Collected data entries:
════════

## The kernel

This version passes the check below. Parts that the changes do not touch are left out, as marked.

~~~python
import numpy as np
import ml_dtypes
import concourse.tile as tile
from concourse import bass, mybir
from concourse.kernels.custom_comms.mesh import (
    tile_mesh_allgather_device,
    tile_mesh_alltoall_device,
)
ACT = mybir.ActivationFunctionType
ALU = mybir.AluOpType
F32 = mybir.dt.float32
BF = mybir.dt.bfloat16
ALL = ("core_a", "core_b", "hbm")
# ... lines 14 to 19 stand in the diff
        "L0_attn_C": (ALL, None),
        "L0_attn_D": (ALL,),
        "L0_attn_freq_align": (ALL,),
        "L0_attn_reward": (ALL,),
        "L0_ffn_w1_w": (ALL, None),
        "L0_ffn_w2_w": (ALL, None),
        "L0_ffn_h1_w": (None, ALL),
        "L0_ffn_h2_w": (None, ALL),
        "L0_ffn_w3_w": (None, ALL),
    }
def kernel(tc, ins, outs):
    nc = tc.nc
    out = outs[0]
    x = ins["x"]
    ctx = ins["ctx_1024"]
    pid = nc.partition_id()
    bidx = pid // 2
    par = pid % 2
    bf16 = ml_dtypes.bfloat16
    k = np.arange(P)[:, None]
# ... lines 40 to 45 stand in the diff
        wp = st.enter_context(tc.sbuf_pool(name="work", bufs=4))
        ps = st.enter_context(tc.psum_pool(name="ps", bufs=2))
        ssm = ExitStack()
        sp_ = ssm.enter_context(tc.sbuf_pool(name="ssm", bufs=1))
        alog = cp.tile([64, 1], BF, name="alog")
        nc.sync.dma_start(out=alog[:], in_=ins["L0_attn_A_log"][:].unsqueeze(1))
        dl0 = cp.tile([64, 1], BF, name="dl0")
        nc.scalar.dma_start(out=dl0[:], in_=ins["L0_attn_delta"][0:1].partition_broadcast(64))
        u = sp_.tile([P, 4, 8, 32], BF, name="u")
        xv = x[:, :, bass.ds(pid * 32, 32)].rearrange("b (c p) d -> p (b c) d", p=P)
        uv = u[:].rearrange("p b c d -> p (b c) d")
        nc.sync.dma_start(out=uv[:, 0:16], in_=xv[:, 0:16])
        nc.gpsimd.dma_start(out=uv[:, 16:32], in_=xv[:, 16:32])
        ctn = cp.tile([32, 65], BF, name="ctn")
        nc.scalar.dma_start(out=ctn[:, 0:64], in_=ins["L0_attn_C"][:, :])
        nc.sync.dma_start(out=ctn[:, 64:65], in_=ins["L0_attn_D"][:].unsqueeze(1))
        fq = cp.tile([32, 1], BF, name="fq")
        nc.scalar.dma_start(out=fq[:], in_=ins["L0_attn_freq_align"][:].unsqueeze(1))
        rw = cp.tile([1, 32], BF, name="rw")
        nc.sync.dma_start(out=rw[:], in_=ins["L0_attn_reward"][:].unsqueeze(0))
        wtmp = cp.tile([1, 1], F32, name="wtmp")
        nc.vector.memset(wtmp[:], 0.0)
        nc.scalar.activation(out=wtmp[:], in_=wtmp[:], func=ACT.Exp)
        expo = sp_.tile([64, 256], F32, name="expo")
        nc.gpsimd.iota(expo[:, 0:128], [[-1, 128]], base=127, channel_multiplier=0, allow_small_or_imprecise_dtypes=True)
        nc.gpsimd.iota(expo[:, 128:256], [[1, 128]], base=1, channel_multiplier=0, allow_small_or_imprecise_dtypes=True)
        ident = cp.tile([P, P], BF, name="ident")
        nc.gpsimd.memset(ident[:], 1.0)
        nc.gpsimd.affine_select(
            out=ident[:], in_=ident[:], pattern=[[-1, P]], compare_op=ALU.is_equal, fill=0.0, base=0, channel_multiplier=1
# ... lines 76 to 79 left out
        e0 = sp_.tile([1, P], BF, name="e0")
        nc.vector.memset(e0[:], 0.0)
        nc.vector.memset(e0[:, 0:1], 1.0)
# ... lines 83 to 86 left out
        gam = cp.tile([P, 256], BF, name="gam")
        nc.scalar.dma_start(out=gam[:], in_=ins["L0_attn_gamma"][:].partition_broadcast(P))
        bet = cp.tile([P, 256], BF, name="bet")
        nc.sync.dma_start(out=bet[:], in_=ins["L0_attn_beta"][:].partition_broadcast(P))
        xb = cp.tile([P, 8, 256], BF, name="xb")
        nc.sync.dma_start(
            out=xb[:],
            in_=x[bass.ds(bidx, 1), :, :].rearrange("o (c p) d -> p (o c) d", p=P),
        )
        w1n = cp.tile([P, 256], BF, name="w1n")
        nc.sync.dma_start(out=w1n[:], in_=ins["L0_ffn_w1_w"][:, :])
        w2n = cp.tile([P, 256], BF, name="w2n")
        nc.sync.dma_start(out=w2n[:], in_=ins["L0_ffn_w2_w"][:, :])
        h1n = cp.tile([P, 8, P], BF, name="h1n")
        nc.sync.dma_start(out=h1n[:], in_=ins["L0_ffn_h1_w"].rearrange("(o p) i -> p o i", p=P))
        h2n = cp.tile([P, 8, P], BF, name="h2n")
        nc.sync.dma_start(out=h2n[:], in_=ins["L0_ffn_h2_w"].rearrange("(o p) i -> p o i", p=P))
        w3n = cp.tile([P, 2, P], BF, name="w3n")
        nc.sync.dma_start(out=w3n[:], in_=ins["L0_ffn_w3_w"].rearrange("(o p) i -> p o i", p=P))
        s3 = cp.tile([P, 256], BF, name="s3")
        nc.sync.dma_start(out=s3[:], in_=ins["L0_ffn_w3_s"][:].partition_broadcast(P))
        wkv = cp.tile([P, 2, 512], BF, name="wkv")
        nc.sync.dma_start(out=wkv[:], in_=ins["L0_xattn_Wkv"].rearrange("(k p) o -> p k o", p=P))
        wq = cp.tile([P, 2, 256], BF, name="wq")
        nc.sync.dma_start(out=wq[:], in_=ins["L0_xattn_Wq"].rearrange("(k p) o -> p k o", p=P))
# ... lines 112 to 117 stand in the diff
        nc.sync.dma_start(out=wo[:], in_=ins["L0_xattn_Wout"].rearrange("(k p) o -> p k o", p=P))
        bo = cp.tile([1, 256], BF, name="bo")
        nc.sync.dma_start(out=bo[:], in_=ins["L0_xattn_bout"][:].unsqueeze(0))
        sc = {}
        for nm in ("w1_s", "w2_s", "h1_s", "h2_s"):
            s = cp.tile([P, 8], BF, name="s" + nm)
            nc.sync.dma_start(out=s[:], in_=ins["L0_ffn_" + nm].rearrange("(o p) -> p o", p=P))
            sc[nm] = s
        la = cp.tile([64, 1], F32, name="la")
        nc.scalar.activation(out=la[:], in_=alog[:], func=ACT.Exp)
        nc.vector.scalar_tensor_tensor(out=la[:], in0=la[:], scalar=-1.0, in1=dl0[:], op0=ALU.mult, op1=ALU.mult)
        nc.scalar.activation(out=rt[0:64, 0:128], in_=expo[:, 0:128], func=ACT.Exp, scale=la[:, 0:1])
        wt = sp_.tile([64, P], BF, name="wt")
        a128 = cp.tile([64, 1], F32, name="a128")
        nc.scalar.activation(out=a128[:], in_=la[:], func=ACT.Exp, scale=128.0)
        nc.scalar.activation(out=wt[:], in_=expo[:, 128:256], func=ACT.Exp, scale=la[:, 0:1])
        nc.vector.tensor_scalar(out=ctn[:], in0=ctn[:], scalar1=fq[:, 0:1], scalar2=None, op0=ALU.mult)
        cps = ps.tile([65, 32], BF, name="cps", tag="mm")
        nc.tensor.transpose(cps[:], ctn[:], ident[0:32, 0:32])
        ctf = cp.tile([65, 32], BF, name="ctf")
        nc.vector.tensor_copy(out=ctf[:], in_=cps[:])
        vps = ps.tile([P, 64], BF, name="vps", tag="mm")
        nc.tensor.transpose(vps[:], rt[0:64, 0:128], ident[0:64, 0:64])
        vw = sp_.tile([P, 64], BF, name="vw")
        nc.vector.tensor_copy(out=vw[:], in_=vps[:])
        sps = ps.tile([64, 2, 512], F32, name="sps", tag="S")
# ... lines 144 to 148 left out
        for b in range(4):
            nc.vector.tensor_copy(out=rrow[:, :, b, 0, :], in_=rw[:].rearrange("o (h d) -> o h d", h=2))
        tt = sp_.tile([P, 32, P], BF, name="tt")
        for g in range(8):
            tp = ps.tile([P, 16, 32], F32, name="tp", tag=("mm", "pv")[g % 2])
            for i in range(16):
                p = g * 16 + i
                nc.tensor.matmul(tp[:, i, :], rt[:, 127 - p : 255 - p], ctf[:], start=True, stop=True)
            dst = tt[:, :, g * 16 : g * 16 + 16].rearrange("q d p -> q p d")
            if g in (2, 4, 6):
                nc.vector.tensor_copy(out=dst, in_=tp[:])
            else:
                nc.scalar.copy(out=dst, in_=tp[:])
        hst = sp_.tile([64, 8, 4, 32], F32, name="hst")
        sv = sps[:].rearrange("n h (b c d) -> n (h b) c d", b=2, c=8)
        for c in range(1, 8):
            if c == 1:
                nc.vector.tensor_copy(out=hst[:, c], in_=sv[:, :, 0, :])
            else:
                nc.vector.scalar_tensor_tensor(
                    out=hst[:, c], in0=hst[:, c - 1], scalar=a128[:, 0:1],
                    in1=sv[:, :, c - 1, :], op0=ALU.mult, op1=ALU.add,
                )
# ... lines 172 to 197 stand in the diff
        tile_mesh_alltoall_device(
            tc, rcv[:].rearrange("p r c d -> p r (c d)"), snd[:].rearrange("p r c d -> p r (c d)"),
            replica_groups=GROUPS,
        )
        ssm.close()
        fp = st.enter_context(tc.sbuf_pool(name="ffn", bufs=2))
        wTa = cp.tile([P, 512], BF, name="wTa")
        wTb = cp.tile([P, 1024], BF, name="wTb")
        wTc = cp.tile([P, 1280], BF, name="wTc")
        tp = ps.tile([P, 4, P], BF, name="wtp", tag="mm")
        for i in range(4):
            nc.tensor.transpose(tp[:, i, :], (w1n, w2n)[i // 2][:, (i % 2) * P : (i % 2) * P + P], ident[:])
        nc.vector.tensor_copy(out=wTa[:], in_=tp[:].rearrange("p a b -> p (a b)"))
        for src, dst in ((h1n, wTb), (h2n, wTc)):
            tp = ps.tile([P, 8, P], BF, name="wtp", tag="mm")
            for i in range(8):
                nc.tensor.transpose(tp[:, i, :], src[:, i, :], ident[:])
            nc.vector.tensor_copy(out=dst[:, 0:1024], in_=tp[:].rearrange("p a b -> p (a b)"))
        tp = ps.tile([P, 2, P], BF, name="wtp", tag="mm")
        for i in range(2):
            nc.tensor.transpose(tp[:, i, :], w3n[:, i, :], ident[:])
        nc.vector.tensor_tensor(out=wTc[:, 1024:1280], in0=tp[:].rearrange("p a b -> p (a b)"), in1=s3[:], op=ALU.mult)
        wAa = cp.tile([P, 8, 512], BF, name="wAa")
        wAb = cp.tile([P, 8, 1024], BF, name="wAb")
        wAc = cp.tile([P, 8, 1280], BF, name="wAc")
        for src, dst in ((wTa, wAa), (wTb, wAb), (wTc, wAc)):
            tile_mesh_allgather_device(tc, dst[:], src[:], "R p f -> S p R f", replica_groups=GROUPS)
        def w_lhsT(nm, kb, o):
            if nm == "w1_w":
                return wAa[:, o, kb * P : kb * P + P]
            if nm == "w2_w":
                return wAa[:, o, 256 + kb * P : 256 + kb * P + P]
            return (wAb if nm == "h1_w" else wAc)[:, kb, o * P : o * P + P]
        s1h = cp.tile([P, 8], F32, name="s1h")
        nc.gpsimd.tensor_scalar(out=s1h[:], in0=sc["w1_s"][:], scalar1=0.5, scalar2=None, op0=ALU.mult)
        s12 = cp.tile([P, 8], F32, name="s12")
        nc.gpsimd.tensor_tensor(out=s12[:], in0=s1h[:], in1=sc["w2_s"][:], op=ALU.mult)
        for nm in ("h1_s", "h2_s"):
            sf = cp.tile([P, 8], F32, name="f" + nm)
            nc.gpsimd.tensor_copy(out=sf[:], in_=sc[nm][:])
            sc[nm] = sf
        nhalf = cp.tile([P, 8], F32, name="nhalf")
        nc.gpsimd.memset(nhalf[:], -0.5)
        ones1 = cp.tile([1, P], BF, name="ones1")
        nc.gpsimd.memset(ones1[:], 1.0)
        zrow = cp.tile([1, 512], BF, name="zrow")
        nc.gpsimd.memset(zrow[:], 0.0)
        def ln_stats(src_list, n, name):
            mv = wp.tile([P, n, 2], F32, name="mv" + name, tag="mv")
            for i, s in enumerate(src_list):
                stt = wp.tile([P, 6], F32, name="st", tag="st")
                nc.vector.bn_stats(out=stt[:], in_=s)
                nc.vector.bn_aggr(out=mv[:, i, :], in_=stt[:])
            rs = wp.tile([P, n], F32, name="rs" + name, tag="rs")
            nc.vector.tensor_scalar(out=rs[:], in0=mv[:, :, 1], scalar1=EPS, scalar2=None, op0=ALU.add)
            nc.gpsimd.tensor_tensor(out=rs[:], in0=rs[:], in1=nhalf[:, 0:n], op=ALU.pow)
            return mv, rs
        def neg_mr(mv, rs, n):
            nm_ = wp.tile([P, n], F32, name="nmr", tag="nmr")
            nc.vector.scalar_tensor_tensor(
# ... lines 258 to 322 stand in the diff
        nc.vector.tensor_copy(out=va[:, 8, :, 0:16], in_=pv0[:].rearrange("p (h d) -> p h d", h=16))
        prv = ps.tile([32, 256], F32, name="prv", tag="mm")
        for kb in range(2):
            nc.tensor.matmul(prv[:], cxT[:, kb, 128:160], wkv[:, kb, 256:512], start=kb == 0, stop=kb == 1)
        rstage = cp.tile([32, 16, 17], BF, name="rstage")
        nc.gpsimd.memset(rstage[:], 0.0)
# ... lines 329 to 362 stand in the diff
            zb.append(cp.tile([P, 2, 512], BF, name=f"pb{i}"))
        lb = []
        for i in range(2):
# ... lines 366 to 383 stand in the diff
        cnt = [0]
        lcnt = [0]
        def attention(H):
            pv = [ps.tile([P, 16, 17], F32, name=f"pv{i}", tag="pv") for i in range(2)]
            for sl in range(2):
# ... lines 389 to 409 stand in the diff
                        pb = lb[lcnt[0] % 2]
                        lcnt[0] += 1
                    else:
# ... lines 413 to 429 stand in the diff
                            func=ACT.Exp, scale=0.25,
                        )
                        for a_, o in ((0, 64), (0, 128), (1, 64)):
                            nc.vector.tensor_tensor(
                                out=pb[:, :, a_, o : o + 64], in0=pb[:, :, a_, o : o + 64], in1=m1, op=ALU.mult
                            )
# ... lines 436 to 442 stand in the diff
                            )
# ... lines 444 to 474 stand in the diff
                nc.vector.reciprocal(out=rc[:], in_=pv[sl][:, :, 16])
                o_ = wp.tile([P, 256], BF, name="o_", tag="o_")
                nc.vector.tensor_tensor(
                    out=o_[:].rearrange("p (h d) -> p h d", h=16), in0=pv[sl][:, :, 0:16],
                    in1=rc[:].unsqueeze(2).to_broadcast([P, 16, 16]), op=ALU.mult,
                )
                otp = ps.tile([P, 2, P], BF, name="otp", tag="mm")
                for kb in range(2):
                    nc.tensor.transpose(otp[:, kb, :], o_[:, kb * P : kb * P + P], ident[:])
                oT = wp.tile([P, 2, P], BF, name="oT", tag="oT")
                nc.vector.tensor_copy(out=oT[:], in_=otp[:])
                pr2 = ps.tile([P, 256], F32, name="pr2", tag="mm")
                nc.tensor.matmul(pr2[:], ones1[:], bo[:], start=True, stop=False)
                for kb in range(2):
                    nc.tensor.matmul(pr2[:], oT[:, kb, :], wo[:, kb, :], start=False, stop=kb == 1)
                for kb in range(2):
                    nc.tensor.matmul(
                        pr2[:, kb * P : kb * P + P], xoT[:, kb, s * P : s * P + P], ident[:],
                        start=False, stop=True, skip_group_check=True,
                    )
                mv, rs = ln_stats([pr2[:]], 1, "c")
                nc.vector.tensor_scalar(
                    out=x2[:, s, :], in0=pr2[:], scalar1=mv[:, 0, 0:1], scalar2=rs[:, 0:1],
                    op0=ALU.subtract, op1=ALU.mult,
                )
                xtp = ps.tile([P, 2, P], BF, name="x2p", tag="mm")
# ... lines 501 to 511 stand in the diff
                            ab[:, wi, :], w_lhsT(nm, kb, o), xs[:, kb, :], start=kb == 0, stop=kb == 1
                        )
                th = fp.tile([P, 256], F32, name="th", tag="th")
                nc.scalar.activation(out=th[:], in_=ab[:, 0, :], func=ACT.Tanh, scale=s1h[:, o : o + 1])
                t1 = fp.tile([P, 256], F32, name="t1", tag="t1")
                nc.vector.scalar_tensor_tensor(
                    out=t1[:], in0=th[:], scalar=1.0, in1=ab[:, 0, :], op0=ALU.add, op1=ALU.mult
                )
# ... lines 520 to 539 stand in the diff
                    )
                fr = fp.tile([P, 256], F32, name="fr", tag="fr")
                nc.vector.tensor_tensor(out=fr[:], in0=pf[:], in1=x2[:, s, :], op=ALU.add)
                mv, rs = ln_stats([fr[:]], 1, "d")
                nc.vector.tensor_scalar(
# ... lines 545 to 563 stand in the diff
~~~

════════

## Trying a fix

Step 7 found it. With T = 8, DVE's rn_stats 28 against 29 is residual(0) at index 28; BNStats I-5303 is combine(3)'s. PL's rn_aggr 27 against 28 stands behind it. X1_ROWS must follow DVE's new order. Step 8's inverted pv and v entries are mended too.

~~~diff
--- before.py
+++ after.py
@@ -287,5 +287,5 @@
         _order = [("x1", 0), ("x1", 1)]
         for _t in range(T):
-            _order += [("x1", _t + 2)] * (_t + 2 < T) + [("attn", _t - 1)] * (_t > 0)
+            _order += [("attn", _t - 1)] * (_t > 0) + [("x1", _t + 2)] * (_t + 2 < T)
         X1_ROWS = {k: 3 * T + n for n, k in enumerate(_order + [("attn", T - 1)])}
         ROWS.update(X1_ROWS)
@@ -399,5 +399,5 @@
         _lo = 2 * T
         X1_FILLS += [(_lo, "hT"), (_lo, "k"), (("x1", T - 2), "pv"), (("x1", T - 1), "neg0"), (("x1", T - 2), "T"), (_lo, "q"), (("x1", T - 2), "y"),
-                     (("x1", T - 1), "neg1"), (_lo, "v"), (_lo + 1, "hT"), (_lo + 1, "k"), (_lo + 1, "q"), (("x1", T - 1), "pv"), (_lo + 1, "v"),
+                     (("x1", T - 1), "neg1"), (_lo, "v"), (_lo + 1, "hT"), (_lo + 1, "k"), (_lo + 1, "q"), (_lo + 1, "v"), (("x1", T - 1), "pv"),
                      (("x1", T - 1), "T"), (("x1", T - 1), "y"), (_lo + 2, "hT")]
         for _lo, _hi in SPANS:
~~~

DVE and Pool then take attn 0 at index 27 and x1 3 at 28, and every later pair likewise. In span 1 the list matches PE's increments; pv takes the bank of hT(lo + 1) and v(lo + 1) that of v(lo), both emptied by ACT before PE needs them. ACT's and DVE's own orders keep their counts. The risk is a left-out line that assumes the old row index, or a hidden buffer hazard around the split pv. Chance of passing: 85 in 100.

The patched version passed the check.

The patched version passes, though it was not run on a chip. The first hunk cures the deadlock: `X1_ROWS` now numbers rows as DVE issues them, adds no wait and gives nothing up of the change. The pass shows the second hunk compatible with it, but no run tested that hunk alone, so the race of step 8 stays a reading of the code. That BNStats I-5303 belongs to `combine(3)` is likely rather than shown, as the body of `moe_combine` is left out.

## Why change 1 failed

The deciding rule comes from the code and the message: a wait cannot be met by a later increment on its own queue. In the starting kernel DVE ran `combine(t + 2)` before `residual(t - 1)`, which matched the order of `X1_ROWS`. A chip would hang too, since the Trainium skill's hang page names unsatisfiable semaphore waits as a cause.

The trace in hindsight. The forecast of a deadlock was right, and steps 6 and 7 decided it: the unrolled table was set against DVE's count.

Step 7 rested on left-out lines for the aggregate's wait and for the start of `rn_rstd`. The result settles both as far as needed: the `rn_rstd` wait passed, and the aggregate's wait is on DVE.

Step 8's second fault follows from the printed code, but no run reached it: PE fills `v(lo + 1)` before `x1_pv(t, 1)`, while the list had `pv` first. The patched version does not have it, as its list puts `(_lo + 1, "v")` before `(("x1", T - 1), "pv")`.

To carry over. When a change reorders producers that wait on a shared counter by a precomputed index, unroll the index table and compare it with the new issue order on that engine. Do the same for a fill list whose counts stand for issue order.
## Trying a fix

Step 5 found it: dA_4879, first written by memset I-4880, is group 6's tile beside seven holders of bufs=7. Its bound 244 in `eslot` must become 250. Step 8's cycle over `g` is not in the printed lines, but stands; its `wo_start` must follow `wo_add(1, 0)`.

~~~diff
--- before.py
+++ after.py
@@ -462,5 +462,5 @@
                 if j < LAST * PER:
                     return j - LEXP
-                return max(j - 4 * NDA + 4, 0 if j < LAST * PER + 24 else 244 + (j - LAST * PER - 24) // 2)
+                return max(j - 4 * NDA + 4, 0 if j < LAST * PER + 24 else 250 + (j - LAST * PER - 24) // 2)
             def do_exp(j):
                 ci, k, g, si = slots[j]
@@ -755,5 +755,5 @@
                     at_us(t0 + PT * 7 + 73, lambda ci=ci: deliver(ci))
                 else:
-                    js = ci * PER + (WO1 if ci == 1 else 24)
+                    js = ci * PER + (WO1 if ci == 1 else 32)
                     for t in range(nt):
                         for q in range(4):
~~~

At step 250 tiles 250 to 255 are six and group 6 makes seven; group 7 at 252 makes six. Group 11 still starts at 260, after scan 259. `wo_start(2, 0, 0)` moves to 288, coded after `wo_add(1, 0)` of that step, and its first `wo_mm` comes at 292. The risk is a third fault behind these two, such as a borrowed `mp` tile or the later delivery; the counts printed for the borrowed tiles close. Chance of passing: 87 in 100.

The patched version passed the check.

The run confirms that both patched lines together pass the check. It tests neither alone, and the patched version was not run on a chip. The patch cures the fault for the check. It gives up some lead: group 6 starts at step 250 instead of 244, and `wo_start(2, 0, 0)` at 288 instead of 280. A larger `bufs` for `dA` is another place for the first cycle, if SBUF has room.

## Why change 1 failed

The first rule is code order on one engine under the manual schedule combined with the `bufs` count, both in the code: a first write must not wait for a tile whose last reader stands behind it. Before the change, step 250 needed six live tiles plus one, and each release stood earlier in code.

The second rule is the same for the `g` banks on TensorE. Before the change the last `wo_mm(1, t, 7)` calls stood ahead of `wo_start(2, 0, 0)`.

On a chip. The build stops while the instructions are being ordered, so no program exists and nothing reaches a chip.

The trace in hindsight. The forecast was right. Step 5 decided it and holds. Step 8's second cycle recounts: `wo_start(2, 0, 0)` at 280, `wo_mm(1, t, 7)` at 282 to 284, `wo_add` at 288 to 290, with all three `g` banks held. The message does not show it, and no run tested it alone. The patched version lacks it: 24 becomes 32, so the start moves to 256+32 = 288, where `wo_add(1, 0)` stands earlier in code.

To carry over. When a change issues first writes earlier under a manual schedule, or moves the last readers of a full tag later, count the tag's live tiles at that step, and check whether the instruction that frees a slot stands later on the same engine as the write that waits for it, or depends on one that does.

════════

Of the lines above, copy each one that contains the word "memset".

        nc.vector.memset(wtmp[:], 0.0)
        nc.gpsimd.memset(ident[:], 1.0)
        nc.vector.memset(e0[:], 0.0)
        nc.vector.memset(e0[:, 0:1], 1.0)
        nc.gpsimd.memset(nhalf[:], -0.5)
        nc.gpsimd.memset(ones1[:], 1.0)
        nc.gpsimd.memset(zrow[:], 0.0)
        nc.gpsimd.memset(rstage[:], 0.0)
Step 5 found it: dA_4879, first written by memset I-4880, is group 6's tile beside seven holders of bufs=7. Its bound 244 in `eslot` must become 250. Step 8's cycle over `g` is not in the printed lines, but stands; its `wo_start` must follow `wo_add(1, 0)`.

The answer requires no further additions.